*** Opening of Supplied data ***

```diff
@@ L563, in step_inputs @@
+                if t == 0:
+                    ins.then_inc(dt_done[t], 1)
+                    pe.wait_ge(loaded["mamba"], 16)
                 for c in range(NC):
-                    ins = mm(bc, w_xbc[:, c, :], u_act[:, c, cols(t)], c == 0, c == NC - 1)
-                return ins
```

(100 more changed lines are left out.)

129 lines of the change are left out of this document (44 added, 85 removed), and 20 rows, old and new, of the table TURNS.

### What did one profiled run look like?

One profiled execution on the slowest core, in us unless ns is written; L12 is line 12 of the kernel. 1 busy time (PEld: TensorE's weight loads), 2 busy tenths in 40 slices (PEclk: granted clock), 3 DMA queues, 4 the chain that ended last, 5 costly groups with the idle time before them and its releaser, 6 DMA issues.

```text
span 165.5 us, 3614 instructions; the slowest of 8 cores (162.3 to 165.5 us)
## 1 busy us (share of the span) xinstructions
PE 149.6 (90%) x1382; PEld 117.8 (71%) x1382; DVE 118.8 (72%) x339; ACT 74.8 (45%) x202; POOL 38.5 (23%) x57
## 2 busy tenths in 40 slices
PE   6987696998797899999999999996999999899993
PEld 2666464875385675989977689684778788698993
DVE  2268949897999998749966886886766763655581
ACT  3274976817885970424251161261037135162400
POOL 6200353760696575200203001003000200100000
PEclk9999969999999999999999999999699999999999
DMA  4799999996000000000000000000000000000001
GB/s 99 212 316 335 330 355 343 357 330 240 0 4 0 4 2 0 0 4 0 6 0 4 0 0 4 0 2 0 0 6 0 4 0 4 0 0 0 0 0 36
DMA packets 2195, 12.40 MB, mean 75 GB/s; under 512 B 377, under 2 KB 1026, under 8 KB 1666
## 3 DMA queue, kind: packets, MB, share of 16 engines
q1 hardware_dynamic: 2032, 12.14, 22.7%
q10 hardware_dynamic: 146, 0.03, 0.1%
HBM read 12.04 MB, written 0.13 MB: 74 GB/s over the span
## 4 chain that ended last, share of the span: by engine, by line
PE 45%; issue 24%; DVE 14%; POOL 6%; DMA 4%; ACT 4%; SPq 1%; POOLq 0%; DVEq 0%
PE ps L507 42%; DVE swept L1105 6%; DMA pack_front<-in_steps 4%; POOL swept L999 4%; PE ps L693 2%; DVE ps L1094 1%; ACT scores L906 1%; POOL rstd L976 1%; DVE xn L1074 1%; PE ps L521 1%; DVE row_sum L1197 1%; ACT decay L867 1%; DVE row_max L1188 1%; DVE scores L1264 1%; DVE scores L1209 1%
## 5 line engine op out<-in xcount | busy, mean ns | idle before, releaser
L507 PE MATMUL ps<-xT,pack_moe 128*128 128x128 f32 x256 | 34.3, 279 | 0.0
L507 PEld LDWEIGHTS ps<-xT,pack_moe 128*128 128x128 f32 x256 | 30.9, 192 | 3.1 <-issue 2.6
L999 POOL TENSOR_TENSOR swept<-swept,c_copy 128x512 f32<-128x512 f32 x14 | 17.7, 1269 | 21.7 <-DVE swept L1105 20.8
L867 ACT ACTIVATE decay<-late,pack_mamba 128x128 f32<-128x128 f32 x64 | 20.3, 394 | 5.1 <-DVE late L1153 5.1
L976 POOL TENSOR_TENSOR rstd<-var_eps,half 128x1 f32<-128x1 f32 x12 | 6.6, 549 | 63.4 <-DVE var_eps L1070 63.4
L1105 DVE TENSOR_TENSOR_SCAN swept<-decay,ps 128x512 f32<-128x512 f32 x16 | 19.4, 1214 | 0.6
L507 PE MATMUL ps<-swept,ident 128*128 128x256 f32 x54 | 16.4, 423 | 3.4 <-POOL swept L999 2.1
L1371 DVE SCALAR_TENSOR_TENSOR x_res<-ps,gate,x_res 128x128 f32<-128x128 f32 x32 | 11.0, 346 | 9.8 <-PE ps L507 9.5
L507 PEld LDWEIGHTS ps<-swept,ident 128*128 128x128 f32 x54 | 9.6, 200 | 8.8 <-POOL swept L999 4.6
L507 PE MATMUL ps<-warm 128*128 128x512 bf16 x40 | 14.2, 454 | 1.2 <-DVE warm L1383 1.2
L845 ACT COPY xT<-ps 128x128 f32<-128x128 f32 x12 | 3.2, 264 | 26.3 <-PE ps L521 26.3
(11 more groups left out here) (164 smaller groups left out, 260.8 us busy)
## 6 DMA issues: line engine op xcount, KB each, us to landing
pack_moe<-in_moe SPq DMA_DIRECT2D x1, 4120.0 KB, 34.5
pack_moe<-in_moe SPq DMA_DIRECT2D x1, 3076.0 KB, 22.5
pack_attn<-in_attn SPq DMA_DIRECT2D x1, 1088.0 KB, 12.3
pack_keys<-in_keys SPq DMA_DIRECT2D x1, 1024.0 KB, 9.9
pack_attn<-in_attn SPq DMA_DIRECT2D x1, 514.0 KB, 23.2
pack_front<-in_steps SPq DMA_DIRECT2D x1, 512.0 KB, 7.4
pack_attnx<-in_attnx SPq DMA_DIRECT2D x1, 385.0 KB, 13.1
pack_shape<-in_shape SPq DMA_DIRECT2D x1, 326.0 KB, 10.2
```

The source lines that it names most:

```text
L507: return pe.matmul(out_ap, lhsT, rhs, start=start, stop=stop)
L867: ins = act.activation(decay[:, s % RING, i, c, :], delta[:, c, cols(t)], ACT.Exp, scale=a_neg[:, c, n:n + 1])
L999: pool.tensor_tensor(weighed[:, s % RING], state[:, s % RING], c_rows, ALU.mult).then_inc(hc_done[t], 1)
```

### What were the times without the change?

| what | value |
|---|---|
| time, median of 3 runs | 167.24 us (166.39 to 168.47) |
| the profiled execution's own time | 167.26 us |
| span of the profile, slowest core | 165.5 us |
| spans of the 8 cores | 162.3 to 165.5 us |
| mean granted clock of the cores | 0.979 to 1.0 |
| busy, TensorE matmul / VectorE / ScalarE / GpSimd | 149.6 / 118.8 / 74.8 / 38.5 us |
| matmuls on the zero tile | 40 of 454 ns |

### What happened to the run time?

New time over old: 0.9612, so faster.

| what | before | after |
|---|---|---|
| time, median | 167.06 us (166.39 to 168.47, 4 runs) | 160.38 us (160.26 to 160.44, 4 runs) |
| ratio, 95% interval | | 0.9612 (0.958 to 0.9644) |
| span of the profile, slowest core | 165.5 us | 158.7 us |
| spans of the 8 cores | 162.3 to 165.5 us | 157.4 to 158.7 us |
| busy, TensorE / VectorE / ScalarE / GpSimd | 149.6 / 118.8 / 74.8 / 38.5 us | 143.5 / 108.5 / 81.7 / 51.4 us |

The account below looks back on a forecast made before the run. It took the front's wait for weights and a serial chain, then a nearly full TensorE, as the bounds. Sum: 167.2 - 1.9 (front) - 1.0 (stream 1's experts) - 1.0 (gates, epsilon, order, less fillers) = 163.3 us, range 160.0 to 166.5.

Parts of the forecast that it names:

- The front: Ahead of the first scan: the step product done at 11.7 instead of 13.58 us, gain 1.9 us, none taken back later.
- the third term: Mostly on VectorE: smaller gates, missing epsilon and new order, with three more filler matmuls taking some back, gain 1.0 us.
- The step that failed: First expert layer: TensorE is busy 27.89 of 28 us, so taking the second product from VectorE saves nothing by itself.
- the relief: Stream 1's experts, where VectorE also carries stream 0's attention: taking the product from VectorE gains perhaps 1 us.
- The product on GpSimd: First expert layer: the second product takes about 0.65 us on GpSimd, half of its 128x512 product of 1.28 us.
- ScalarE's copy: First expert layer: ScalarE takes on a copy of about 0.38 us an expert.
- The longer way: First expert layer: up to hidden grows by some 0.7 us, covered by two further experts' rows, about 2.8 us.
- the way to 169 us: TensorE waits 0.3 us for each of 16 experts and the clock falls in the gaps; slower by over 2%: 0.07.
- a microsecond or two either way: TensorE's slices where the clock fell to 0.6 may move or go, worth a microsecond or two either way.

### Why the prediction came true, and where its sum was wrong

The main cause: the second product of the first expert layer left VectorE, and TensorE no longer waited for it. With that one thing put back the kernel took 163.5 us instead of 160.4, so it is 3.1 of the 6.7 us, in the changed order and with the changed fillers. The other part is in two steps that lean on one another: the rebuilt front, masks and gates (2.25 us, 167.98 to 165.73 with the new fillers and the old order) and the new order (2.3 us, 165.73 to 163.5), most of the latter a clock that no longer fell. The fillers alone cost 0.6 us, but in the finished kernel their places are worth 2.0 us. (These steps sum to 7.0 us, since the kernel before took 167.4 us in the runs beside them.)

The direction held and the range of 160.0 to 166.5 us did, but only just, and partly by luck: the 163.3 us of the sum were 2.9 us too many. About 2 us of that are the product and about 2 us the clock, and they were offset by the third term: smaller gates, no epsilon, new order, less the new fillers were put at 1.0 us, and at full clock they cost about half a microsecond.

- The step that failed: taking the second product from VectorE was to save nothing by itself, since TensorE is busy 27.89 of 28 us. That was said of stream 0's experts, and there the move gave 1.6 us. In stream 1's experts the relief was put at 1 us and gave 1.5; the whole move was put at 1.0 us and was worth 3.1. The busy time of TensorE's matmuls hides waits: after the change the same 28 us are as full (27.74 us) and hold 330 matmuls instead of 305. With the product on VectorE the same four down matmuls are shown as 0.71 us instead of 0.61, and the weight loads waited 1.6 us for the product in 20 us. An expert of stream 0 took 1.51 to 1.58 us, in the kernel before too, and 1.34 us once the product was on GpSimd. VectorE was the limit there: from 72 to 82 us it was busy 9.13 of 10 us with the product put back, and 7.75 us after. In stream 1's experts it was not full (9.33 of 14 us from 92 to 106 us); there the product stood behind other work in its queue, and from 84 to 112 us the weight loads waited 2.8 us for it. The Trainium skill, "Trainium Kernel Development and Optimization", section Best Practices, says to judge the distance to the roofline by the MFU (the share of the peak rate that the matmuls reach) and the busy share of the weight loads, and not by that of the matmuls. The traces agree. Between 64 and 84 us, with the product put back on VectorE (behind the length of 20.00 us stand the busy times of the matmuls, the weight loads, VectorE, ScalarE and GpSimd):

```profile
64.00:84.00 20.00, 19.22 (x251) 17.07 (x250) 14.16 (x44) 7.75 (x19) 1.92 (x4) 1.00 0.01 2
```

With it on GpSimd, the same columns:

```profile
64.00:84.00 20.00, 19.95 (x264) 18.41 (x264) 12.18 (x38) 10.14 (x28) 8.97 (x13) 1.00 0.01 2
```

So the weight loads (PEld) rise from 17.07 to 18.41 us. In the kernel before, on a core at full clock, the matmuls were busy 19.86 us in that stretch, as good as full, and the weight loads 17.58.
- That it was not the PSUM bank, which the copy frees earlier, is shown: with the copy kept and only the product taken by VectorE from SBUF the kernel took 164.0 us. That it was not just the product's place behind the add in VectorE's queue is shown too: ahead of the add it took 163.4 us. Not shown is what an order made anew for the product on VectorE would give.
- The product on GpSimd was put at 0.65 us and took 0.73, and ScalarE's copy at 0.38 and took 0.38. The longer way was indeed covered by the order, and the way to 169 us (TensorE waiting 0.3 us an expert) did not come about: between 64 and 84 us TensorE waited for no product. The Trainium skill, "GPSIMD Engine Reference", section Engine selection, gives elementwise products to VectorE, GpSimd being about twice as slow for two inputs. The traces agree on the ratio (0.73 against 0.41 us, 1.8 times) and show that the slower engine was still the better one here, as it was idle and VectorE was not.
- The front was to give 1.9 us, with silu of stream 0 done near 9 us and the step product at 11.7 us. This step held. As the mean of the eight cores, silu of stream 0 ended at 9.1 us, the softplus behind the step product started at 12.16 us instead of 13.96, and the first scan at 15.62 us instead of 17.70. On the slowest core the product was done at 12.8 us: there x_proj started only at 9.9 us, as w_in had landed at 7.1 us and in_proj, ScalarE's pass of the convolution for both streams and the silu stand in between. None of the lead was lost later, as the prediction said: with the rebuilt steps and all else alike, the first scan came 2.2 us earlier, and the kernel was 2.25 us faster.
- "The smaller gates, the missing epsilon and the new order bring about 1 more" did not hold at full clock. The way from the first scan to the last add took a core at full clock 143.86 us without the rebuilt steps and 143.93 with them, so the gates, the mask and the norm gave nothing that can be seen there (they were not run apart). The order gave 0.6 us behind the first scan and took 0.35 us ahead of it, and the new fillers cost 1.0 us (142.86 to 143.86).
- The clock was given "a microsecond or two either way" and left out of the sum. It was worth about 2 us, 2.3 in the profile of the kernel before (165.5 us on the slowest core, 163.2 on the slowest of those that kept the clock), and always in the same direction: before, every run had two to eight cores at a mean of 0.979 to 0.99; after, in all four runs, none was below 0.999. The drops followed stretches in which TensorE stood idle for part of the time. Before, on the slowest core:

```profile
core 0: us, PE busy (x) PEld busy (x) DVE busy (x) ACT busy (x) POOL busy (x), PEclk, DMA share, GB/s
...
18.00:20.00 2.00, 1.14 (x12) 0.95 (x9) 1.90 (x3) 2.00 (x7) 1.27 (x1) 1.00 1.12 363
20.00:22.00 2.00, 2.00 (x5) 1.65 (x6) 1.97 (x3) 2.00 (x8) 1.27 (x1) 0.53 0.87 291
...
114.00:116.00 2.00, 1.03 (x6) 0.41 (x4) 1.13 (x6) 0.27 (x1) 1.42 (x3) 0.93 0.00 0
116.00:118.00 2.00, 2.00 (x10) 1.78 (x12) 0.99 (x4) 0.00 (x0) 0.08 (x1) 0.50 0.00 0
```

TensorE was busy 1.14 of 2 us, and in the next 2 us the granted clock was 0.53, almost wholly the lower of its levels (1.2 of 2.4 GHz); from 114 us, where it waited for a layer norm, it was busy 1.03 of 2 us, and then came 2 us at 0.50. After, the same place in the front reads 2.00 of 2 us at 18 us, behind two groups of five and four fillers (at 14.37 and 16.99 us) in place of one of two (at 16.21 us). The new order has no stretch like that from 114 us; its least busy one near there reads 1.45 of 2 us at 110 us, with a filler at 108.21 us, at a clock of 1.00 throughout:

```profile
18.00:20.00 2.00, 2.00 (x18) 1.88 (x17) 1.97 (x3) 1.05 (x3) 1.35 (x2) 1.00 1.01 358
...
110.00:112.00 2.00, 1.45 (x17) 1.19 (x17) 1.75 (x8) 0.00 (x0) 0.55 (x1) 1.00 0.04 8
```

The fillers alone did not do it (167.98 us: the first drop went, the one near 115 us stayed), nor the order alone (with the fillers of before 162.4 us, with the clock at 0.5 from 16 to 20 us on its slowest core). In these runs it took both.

*** Close of Supplied data ***

● Work to be completed:
Show every line from the listing that contains "made".

● Answer to the problem:
The account below looks back on a forecast made before the run. It took the front's wait for weights and a serial chain, then a nearly full TensorE, as the bounds. Sum: 167.2 - 1.9 (front) - 1.0 (stream 1's experts) - 1.0 (gates, epsilon, order, less fillers) = 163.3 us, range 160.0 to 166.5.
- That it was not the PSUM bank, which the copy frees earlier, is shown: with the copy kept and only the product taken by VectorE from SBUF the kernel took 164.0 us. That it was not just the product's place behind the add in VectorE's queue is shown too: ahead of the add it took 163.4 us. Not shown is what an order made anew for the product on VectorE would give.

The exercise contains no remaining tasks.